Meanwhile, Jesus kept on growing wiser and more mature, and in favor with God and his fellow man.

International Standard Version. (2011). (Lk 2:52). Yorba Linda, CA: ISV Foundation.

Posts 402
Liam Maguire | Forum Activity | Replied: Tue, Aug 8 2017 3:15 AM

EastTN:

I'm sure I'm just playing head games with myself, but I'm just gullible enough for it to work.

Not at all! Knowing how you 'tick' is half the battle, I think. I employ a system in my study where I break down big tasks into lots of ridiculously easy targets. I do this because I know that I'll be able to knock off several of them quickly which motivates me to press on. For example, All of my logos reading plans for books are set so that I only have to read between 1-2 pages per day, even though I know I can get through 6-10 in a fairly average reading session, 30-40 on a really good day.

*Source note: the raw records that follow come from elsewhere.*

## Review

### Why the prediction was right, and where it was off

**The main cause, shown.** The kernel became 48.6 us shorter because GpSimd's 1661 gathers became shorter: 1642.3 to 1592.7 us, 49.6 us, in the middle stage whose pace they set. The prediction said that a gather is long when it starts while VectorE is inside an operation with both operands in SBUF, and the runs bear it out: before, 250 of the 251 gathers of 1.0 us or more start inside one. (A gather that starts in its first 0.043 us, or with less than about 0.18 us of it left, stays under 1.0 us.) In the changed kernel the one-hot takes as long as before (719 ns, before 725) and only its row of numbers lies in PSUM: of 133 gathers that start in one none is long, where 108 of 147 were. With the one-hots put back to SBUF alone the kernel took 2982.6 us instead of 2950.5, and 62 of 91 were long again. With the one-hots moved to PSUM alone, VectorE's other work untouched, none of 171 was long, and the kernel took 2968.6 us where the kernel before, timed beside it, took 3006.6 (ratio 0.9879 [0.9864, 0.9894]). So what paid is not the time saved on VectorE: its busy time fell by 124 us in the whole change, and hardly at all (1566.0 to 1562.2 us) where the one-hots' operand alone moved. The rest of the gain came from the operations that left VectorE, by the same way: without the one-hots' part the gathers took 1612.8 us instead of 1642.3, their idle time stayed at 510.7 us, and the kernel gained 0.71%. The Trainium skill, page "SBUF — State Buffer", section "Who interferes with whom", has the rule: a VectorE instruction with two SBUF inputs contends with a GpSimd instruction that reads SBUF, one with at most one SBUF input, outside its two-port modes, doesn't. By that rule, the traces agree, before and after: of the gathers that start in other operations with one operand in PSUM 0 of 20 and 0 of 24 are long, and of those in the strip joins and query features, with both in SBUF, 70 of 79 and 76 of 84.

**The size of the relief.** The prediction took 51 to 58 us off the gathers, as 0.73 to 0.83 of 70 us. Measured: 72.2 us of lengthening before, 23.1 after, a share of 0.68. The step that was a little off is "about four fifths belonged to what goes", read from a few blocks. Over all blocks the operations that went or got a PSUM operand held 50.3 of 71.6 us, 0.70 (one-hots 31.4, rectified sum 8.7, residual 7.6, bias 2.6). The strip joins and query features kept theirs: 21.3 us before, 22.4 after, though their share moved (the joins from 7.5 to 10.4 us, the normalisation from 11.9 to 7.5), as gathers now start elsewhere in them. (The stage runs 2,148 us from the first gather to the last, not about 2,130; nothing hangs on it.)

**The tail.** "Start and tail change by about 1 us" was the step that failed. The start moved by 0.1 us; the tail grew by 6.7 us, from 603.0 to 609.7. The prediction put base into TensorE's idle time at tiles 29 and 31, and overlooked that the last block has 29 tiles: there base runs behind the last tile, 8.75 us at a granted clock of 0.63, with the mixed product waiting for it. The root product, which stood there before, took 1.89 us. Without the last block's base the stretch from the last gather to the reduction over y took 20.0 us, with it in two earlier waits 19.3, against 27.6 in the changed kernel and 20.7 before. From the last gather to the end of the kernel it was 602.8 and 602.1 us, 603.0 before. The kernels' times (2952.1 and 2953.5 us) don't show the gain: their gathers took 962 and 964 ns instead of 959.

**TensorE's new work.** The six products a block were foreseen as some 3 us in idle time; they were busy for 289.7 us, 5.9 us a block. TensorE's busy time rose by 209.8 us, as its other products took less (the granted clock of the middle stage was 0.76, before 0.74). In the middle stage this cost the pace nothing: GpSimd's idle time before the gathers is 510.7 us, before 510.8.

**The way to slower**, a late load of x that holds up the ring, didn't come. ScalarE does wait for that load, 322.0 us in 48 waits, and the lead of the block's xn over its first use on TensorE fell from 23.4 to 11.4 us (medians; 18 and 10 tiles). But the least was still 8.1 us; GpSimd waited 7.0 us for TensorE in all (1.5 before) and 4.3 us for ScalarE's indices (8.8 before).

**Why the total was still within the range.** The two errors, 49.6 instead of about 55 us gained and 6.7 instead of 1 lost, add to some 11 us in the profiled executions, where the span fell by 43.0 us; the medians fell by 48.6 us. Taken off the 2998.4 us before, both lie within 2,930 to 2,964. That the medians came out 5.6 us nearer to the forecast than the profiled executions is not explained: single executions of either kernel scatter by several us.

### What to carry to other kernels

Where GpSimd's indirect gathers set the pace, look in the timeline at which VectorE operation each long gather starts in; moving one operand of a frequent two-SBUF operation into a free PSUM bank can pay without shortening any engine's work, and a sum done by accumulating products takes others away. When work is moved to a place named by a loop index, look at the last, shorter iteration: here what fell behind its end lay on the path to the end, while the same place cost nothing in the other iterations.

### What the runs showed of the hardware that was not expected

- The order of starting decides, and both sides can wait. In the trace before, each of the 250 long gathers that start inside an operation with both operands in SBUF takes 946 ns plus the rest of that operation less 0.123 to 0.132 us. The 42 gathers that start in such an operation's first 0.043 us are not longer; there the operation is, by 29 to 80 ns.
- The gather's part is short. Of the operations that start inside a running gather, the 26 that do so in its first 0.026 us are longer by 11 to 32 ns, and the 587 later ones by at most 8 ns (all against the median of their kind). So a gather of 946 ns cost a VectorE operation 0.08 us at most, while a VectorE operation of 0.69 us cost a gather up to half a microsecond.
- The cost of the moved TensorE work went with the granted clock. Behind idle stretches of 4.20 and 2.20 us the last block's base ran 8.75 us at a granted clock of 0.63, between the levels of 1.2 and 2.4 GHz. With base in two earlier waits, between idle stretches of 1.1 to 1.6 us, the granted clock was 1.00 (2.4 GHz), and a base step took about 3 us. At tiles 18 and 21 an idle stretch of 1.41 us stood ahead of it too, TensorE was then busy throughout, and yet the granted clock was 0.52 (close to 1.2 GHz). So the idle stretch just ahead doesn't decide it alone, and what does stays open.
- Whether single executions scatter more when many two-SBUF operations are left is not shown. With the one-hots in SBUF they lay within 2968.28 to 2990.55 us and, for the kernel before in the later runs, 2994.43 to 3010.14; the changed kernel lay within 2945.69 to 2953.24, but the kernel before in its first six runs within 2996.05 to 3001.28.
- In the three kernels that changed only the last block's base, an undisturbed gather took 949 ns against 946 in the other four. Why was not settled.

However, regularly clicking that little 'read' link and seeing the date click up makes me feel like I am progressing well and keeps me motivated. It feels achievable and so I achieve it.

In this way, I intentionally play myself off against myself for my good and God's glory. As the old saying goes, those who fail to plan, plan to fail.

“Therefore I do not run like someone running aimlessly; I do not fight like a boxer beating the air. No, I strike a blow to my body and make it my slave so that after I have preached to others, I myself will not be disqualified for the prize.” (1 Corinthians 9:26–27, NIV)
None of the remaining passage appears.